> **Required action**
Among the lines below, take the one holding "5. Can the early", the one holding "Two free slots", and all lines between them. Set them down exactly.

↓

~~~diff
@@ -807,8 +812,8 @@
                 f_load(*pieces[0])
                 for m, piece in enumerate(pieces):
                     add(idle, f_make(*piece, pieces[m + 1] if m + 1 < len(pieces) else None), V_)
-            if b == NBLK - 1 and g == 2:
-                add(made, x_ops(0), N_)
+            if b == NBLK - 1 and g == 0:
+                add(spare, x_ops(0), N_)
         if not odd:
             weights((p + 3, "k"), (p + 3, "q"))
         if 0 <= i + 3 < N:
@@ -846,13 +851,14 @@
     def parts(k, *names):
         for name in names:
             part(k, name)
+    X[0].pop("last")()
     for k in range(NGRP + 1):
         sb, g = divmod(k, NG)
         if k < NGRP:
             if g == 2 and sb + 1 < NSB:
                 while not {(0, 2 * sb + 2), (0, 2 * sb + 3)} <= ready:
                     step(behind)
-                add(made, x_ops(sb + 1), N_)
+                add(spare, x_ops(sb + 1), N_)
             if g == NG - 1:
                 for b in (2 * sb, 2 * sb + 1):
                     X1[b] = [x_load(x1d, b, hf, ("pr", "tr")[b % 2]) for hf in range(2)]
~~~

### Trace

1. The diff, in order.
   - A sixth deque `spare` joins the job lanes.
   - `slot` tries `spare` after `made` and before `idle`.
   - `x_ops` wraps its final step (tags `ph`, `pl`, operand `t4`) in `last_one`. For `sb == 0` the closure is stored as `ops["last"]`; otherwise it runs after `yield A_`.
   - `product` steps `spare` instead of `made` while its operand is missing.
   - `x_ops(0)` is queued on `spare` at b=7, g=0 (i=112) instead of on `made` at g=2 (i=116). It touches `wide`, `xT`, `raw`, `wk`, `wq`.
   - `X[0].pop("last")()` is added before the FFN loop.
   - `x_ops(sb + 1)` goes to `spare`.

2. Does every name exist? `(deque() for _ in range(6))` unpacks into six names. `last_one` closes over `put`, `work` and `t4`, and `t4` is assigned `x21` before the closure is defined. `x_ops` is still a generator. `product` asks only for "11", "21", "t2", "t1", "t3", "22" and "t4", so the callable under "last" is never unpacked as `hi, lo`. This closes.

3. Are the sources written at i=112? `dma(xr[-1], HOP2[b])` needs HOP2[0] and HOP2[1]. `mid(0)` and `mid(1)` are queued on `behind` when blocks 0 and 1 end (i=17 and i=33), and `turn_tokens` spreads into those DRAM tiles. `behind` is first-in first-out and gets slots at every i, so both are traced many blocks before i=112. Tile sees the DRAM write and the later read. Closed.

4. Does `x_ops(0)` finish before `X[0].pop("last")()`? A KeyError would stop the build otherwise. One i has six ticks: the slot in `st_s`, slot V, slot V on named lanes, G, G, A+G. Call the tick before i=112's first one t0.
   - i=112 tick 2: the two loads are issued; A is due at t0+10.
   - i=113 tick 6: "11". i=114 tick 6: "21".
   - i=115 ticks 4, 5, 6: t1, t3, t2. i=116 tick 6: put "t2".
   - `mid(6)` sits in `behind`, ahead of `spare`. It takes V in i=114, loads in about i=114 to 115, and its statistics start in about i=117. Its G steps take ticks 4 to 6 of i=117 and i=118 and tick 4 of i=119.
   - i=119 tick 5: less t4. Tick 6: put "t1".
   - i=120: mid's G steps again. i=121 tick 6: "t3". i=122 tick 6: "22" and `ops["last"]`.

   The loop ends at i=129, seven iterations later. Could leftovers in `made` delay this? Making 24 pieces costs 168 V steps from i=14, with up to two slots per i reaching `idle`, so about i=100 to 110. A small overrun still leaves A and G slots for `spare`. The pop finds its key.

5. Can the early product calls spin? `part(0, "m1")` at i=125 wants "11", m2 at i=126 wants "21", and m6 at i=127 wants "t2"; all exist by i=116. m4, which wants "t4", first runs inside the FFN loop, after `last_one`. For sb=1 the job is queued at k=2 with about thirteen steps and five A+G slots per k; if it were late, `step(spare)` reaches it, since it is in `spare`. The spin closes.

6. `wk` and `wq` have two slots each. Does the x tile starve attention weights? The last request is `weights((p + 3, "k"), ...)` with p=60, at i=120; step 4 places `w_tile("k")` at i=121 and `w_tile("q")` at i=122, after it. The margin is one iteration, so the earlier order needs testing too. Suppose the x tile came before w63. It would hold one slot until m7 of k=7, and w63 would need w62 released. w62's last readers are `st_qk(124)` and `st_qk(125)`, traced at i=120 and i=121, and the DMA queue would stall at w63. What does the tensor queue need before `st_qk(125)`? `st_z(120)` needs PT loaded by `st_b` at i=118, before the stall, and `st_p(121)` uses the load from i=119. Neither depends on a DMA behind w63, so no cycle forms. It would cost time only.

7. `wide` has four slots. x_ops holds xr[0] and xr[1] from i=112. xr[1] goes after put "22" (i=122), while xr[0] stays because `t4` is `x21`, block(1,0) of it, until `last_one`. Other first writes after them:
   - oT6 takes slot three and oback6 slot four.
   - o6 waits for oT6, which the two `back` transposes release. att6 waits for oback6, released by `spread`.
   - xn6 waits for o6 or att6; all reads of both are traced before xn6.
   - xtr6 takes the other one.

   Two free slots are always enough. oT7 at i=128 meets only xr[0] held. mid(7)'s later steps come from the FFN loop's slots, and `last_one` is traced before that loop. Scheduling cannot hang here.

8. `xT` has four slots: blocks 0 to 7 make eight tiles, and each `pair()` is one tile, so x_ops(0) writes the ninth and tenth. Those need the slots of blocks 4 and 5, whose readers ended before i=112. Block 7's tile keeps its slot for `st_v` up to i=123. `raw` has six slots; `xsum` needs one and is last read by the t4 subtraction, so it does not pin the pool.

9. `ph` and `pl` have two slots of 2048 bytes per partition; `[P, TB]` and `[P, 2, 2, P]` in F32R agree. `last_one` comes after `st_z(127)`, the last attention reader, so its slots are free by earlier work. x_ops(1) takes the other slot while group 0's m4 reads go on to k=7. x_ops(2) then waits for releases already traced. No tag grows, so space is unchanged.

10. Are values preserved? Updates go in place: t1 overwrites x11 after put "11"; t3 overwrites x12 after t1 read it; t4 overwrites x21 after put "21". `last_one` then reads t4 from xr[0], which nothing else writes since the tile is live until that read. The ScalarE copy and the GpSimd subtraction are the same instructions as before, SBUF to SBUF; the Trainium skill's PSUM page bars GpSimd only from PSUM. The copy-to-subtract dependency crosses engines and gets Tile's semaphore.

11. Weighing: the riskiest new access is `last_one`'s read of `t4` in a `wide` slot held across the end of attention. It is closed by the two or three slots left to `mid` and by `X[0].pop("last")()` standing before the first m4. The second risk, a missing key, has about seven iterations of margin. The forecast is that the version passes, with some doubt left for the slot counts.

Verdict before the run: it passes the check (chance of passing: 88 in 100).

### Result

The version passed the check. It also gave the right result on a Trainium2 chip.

↑

> **Completed task**
5. Can the early product calls spin? `part(0, "m1")` at i=125 wants "11", m2 at i=126 wants "21", and m6 at i=127 wants "t2"; all exist by i=116. m4, which wants "t4", first runs inside the FFN loop, after `last_one`. For sb=1 the job is queued at k=2 with about thirteen steps and five A+G slots per k; if it were late, `step(spare)` reaches it, since it is in `spare`. The spin closes.

6. `wk` and `wq` have two slots each. Does the x tile starve attention weights? The last request is `weights((p + 3, "k"), ...)` with p=60, at i=120; step 4 places `w_tile("k")` at i=121 and `w_tile("q")` at i=122, after it. The margin is one iteration, so the earlier order needs testing too. Suppose the x tile came before w63. It would hold one slot until m7 of k=7, and w63 would need w62 released. w62's last readers are `st_qk(124)` and `st_qk(125)`, traced at i=120 and i=121, and the DMA queue would stall at w63. What does the tensor queue need before `st_qk(125)`? `st_z(120)` needs PT loaded by `st_b` at i=118, before the stall, and `st_p(121)` uses the load from i=119. Neither depends on a DMA behind w63, so no cycle forms. It would cost time only.

7. `wide` has four slots. x_ops holds xr[0] and xr[1] from i=112. xr[1] goes after put "22" (i=122), while xr[0] stays because `t4` is `x21`, block(1,0) of it, until `last_one`. Other first writes after them:
   - oT6 takes slot three and oback6 slot four.
   - o6 waits for oT6, which the two `back` transposes release. att6 waits for oback6, released by `spread`.
   - xn6 waits for o6 or att6; all reads of both are traced before xn6.
   - xtr6 takes the other one.

   Two free slots are always enough. oT7 at i=128 meets only xr[0] held. mid(7)'s later steps come from the FFN loop's slots, and `last_one` is traced before that loop. Scheduling cannot hang here.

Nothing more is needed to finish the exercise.